Já fólkið (Yes-People)
(2019, dir. Gísli Darri Halldórsson, Iceland)
8m35s,1.77, color, 3D computer graphics animation
In this Oscar-nominated short, Gísli Darri Halldórsson presents a day in the life of the residents of an apartment building, as they wordlessly go about their business.... or almost wordlessly: the one word we hear repeatedly is “Já” (yes). 

Ties
(2019, dir. Dina Velikovskaya, Germany, Russia)

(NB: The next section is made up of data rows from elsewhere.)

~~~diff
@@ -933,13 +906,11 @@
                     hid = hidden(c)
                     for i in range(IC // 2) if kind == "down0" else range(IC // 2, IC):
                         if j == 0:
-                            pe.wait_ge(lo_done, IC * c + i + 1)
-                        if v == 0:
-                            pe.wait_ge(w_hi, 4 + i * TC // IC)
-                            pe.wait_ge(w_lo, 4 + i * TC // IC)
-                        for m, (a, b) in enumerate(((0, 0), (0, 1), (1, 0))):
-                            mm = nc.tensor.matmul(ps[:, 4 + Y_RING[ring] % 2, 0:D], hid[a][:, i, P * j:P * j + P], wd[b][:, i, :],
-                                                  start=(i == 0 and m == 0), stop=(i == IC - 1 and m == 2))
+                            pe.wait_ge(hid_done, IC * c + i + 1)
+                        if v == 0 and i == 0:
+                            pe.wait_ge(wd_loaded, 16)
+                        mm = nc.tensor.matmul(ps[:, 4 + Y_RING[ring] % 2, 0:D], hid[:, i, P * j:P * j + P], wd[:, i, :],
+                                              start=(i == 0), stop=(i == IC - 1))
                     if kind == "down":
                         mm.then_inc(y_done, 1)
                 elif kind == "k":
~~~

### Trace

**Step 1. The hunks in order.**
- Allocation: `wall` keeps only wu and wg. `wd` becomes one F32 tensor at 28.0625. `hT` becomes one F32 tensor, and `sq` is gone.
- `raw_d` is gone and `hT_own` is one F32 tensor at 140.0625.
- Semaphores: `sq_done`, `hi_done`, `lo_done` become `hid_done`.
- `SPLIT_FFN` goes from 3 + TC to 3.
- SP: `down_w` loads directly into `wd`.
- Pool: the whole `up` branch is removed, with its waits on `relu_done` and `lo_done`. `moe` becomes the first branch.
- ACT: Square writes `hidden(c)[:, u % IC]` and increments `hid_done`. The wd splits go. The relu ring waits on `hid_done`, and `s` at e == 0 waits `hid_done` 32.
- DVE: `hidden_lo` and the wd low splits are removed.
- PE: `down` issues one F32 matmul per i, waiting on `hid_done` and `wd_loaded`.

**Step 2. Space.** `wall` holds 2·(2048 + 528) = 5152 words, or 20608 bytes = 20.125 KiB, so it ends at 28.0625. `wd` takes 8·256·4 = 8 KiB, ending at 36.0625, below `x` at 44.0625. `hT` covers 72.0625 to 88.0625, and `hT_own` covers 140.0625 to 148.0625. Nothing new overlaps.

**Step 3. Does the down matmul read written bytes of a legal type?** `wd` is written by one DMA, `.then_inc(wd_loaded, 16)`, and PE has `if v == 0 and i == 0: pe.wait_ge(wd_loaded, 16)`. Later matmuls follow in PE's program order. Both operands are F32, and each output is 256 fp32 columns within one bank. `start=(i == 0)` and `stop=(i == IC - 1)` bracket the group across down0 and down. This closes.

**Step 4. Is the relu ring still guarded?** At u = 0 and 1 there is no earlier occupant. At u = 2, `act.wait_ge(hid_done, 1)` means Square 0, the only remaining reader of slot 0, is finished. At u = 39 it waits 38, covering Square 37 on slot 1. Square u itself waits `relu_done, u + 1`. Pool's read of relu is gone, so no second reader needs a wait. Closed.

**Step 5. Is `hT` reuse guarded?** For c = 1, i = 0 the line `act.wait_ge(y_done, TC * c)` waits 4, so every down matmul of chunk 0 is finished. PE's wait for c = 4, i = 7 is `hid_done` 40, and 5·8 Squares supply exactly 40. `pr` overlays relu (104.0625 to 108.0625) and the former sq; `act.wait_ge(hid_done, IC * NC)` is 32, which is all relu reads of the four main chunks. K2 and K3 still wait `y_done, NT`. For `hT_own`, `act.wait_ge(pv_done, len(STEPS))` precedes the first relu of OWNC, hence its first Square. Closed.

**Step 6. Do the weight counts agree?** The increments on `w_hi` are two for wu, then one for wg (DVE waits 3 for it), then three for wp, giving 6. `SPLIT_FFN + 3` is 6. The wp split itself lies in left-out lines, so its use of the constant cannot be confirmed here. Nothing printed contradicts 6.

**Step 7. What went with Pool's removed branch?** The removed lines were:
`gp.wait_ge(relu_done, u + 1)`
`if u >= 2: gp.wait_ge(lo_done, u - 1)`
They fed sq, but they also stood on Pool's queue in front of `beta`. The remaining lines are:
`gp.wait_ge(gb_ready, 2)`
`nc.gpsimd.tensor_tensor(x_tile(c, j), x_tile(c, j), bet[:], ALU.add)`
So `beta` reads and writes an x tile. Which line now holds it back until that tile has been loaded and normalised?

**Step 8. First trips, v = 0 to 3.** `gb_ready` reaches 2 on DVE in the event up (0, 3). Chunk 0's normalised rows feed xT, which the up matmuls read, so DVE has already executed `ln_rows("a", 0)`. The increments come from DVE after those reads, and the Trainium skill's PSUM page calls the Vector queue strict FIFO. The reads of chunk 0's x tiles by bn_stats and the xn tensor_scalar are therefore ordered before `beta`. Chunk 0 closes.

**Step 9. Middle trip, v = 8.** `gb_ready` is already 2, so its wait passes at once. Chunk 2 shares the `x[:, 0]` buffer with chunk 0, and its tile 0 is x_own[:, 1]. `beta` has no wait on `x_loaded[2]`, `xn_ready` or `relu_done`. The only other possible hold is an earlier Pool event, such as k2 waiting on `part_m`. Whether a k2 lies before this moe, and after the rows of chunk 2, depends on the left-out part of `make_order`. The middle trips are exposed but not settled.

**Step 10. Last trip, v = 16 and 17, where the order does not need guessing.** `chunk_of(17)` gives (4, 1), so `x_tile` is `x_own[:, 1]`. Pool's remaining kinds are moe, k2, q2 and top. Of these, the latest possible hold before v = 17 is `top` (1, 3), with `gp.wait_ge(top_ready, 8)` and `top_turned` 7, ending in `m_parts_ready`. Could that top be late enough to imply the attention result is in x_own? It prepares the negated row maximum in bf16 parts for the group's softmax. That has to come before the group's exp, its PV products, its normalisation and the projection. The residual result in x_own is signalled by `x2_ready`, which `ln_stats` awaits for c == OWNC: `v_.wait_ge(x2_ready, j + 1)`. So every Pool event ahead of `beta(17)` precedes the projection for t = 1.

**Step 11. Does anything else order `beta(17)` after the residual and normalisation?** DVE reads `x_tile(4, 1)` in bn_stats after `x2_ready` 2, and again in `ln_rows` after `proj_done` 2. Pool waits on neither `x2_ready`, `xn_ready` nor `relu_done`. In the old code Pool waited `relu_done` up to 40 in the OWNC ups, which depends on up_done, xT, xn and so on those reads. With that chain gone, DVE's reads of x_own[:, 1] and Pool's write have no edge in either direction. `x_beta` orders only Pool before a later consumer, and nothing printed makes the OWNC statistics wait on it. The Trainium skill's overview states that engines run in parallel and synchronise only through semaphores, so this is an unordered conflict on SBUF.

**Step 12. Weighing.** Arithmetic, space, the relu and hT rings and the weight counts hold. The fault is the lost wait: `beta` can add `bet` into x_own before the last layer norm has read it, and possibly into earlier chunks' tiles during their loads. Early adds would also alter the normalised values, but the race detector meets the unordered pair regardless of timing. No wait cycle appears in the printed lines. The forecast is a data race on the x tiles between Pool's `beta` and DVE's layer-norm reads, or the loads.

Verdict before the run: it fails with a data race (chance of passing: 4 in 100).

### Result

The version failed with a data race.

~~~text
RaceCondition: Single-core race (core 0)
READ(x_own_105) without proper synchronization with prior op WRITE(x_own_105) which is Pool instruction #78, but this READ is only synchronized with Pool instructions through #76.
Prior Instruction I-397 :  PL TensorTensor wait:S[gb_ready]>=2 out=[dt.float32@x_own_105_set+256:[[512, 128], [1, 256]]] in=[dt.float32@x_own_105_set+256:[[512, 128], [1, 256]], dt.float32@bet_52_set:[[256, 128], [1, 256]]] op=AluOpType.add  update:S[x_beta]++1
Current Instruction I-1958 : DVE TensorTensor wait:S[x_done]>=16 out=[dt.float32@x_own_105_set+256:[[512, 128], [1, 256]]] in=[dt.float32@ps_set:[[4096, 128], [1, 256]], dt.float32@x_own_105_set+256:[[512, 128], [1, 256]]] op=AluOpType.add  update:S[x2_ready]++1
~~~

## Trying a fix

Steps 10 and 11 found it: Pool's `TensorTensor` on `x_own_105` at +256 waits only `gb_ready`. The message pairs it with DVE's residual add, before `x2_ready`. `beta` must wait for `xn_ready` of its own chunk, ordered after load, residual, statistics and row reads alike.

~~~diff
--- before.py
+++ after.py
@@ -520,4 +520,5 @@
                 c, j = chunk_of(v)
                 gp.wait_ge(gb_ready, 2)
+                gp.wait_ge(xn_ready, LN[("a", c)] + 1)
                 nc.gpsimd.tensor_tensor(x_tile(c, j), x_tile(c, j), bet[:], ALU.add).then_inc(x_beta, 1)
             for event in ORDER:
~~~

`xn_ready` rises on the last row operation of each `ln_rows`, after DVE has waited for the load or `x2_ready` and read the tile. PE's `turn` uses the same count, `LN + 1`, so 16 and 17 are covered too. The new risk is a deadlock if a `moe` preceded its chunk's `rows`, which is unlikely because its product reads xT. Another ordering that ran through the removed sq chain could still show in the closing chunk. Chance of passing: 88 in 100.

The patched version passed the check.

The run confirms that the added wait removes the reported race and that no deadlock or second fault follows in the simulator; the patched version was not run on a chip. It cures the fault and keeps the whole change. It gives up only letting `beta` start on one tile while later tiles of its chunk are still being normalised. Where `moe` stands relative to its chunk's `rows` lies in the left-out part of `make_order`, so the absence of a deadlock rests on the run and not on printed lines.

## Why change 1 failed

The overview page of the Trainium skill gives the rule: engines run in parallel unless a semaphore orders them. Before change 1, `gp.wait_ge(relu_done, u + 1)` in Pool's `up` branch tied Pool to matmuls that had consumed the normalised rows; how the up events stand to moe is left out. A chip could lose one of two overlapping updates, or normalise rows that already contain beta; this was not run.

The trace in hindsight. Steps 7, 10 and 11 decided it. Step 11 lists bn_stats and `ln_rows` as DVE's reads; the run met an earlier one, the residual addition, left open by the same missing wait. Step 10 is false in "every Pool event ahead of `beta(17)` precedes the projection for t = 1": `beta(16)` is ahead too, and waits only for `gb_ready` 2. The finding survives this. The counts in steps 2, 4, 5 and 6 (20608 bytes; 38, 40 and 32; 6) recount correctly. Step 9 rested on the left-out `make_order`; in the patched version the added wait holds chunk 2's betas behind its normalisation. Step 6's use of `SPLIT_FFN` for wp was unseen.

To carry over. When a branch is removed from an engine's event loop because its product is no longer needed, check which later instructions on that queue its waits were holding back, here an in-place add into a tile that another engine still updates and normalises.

7m36s, 1.85, color, Stop motion replacement animation
As a young woman leaves for college, a thread from her skirt gets caught on her old swing. When she walks to the waiting cab, her skirt doesn't unravel, but the swing does. All the lines that compose the swing pull away until it collapses. But it doesn't stop there: apparently, all the objects we've seen—the house, the yard, even her parents—are connected lines of the same thread.

The Man Who Planted Trees
(1987, dir. Frédéric Back, Canada)
30m8s, 1.33, color, 2D hand drawn animation
This newly restored, Oscar-winning film, narrated by Christopher Plummer, tells the story of a young man's encounter with an isolated shepherd, Elzéard Bouffier, who is determined to renew his barren landscape by planting thousands of trees.